Below is some data. Retype exactly the lines starting at the one with "on these counts." and ending at the one with "No cycle arises.".

[Dataset entries]
#####

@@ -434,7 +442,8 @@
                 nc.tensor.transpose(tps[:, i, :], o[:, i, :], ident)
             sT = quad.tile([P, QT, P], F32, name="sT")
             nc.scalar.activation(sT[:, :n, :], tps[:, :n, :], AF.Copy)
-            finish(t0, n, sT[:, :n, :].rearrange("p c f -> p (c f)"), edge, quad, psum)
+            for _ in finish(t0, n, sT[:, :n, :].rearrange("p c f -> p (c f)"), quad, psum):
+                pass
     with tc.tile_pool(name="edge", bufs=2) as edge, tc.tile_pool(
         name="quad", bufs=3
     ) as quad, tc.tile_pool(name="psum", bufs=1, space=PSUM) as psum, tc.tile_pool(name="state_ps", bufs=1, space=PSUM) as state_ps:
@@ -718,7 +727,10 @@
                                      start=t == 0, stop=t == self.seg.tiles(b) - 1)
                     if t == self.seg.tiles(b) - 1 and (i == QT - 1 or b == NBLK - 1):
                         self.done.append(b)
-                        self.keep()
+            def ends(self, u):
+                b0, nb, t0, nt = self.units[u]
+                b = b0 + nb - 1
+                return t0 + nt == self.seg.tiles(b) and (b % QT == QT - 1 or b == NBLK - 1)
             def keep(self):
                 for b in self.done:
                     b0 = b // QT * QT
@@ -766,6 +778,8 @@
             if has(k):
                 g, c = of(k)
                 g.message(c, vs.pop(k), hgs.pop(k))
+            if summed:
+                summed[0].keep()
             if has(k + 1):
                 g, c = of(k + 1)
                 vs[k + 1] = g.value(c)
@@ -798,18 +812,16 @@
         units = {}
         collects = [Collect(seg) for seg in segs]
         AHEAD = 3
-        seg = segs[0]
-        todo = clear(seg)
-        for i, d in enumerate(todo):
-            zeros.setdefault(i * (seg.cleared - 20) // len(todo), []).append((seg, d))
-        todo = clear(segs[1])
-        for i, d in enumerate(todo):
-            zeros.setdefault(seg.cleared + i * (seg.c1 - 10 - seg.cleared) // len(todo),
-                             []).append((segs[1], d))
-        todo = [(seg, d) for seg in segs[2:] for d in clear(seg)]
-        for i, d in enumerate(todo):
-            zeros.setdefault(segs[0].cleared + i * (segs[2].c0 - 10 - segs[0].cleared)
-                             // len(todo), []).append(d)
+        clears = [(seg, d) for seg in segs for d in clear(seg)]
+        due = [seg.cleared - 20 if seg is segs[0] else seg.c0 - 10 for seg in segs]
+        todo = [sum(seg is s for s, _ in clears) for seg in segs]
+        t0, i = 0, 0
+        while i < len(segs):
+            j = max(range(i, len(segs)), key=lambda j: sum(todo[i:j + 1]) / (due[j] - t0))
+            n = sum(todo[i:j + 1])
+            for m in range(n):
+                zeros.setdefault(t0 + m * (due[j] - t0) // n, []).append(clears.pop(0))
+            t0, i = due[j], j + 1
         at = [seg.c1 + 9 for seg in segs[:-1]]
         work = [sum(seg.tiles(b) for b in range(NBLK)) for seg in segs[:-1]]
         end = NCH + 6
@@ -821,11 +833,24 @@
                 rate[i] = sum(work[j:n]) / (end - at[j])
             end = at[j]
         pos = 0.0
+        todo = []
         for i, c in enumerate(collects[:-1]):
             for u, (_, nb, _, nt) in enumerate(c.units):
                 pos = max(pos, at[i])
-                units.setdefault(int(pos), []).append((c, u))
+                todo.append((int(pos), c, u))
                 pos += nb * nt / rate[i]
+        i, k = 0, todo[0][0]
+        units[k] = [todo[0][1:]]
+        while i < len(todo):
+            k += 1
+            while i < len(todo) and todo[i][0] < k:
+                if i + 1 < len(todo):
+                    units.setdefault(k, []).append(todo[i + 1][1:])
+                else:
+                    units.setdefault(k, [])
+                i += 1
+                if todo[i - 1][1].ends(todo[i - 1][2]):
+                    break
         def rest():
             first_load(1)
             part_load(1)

#####

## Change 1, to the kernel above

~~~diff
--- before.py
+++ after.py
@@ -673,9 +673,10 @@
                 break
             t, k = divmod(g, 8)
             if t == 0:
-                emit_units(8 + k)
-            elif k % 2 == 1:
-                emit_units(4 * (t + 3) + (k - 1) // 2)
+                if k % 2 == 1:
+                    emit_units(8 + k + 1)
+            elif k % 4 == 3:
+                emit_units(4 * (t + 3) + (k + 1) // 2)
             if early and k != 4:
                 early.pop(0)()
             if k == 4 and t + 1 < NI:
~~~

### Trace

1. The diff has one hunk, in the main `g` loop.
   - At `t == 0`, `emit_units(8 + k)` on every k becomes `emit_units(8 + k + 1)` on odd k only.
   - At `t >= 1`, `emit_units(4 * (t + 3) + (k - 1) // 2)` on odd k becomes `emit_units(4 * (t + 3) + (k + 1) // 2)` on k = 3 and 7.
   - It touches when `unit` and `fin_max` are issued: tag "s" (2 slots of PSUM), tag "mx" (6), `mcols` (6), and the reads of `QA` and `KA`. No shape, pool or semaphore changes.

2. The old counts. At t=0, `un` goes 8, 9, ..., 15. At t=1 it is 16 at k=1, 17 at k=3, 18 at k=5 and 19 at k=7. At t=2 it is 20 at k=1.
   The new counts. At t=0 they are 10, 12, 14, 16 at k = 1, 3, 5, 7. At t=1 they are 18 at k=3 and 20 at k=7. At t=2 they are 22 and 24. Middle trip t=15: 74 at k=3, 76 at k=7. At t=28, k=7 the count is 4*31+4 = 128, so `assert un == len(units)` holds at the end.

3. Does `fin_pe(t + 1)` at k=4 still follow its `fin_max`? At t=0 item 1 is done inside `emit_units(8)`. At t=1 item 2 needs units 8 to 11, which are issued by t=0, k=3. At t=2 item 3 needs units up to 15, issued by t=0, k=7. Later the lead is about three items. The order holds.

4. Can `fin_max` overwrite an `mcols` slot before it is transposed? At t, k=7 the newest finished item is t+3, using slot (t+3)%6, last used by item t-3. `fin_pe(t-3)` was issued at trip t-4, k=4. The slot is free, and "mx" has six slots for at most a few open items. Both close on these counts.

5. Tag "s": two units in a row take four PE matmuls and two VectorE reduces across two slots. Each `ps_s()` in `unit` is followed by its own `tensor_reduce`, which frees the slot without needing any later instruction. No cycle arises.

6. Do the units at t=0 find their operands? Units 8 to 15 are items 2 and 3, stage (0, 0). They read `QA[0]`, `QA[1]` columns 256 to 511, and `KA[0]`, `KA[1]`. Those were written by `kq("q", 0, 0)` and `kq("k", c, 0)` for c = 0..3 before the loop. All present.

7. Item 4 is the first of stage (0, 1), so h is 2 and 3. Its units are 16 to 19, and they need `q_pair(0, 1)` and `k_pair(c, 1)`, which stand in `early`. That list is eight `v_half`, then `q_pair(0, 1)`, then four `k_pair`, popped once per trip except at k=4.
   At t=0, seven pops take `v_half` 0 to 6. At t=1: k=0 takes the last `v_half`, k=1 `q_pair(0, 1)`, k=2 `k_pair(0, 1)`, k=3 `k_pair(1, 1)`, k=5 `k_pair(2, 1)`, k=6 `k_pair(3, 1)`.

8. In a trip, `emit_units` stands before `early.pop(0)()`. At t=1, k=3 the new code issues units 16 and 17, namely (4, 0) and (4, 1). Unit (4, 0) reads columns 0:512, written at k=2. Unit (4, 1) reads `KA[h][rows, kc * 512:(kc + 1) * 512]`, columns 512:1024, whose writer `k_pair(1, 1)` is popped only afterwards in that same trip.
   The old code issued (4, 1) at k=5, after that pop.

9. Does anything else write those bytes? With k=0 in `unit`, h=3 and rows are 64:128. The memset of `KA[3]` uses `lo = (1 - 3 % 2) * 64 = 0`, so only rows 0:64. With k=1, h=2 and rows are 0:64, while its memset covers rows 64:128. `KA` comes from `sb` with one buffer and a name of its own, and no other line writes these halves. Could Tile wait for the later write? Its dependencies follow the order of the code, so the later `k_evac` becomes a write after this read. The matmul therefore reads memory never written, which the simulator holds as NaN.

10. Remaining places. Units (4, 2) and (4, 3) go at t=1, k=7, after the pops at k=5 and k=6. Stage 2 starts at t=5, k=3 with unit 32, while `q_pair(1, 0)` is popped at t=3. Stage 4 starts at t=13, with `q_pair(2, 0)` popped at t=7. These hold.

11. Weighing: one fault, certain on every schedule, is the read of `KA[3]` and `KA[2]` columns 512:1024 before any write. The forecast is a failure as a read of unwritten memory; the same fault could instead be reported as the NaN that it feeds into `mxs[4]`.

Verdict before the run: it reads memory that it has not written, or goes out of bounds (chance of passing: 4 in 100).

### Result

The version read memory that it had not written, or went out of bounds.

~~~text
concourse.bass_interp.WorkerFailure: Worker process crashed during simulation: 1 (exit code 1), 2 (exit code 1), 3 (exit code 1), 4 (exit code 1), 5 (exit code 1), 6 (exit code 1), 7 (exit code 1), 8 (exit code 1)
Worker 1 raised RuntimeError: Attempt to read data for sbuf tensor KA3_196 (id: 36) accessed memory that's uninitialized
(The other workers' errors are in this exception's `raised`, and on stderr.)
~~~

#####

**Exercise result**
4. Can `fin_max` overwrite an `mcols` slot before it is transposed? At t, k=7 the newest finished item is t+3, using slot (t+3)%6, last used by item t-3. `fin_pe(t-3)` was issued at trip t-4, k=4. The slot is free, and "mx" has six slots for at most a few open items. Both close on these counts.

5. Tag "s": two units in a row take four PE matmuls and two VectorE reduces across two slots. Each `ps_s()` in `unit` is followed by its own `tensor_reduce`, which frees the slot without needing any later instruction. No cycle arises.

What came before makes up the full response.